DESCRIPTION OF THE TASK
For the word "entry", return each line of the data in which it occurs.

Data excerpts
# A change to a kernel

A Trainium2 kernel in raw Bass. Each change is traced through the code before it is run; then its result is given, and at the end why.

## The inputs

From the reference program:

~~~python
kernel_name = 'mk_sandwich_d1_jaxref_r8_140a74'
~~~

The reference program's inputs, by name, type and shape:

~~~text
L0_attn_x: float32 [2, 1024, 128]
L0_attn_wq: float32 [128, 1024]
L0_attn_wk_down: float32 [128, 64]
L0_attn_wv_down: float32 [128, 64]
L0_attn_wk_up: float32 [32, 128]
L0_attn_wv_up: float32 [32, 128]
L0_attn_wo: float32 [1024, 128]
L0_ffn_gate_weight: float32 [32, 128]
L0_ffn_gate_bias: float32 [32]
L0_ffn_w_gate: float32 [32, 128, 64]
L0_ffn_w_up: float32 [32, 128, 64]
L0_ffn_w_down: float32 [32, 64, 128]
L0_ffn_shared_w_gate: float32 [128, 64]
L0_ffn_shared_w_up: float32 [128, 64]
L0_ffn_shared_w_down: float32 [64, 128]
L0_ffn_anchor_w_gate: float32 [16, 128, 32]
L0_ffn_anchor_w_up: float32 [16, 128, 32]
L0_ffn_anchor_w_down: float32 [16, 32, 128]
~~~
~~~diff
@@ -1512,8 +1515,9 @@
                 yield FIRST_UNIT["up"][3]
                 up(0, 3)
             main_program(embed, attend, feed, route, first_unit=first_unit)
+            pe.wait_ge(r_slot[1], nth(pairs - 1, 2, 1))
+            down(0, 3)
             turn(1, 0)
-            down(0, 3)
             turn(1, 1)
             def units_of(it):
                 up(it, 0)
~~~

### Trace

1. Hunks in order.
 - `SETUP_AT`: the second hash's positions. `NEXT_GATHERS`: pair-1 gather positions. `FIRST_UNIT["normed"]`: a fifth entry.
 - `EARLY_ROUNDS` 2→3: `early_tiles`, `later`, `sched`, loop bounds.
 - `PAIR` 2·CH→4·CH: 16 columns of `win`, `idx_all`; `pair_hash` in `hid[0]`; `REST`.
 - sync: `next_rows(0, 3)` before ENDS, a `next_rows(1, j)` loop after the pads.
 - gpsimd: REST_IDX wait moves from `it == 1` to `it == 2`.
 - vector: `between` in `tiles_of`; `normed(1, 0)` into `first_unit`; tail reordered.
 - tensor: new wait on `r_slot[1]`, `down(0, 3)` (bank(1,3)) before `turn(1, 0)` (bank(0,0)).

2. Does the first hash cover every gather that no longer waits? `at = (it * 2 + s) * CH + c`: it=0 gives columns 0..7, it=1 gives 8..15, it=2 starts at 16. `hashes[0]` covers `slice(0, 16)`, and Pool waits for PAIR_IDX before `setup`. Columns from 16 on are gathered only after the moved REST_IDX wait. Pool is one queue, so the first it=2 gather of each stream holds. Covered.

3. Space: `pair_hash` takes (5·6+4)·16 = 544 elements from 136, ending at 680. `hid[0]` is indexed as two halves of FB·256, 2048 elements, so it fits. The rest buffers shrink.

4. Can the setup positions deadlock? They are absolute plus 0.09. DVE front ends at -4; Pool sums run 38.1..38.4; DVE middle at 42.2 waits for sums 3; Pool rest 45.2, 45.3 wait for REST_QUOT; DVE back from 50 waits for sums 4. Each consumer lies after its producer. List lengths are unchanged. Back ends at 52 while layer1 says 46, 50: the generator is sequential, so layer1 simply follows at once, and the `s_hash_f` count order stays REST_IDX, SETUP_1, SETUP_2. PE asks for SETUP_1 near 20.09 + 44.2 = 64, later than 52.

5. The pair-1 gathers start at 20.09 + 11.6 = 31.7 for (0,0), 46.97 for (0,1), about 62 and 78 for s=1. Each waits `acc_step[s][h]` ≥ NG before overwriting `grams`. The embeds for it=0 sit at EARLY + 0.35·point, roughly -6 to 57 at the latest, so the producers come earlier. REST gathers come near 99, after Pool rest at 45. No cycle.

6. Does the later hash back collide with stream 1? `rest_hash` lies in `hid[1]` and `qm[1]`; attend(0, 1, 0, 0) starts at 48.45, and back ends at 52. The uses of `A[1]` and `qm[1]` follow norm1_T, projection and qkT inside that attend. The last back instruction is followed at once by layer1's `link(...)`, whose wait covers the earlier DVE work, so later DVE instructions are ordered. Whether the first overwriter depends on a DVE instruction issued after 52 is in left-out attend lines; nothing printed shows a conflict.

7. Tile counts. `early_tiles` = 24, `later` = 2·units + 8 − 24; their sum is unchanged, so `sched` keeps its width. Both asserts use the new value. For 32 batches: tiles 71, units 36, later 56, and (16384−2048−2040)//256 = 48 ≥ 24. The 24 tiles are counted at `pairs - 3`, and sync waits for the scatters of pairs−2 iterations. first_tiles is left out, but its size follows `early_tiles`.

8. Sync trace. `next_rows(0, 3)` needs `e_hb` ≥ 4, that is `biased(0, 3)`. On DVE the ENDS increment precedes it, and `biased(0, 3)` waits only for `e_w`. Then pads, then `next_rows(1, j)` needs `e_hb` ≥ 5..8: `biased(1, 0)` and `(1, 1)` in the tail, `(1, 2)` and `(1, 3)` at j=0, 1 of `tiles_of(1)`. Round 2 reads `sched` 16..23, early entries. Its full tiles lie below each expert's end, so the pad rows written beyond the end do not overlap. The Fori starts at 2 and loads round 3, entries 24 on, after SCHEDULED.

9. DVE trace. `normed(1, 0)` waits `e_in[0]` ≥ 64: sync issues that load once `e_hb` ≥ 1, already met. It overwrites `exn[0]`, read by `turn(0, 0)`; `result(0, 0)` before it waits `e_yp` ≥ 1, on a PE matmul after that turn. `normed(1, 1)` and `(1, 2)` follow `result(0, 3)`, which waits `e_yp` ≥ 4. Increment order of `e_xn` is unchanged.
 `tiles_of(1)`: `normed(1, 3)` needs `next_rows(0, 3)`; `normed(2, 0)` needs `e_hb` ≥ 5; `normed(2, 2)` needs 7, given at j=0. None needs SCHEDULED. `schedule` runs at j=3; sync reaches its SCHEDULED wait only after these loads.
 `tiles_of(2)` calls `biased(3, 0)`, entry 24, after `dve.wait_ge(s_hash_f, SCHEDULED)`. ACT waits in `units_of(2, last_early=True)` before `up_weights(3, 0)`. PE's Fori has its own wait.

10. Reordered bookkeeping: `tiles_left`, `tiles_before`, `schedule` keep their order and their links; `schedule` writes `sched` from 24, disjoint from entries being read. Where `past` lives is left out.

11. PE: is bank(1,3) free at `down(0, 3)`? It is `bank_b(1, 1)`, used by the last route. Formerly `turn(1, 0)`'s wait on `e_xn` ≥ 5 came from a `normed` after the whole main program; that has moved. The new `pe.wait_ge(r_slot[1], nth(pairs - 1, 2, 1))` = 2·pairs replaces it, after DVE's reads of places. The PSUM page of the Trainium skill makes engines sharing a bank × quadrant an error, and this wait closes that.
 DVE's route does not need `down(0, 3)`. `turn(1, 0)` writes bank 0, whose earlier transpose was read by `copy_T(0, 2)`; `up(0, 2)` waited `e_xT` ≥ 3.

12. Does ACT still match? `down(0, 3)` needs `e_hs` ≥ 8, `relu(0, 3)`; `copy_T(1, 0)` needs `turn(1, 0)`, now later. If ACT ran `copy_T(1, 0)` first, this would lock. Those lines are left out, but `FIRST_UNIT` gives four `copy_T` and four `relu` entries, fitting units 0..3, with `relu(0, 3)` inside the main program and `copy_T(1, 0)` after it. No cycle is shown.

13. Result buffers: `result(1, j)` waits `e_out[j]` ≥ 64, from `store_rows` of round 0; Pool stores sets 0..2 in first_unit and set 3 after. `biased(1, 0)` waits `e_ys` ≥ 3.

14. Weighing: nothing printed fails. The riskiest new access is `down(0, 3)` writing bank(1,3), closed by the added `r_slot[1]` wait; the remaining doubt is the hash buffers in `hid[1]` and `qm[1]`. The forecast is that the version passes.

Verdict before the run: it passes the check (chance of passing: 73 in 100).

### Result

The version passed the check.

OUTPUT
 - `SETUP_AT`: the second hash's positions. `NEXT_GATHERS`: pair-1 gather positions. `FIRST_UNIT["normed"]`: a fifth entry.
 `tiles_of(2)` calls `biased(3, 0)`, entry 24, after `dve.wait_ge(s_hash_f, SCHEDULED)`. ACT waits in `units_of(2, last_early=True)` before `up_weights(3, 0)`. PE's Fori has its own wait.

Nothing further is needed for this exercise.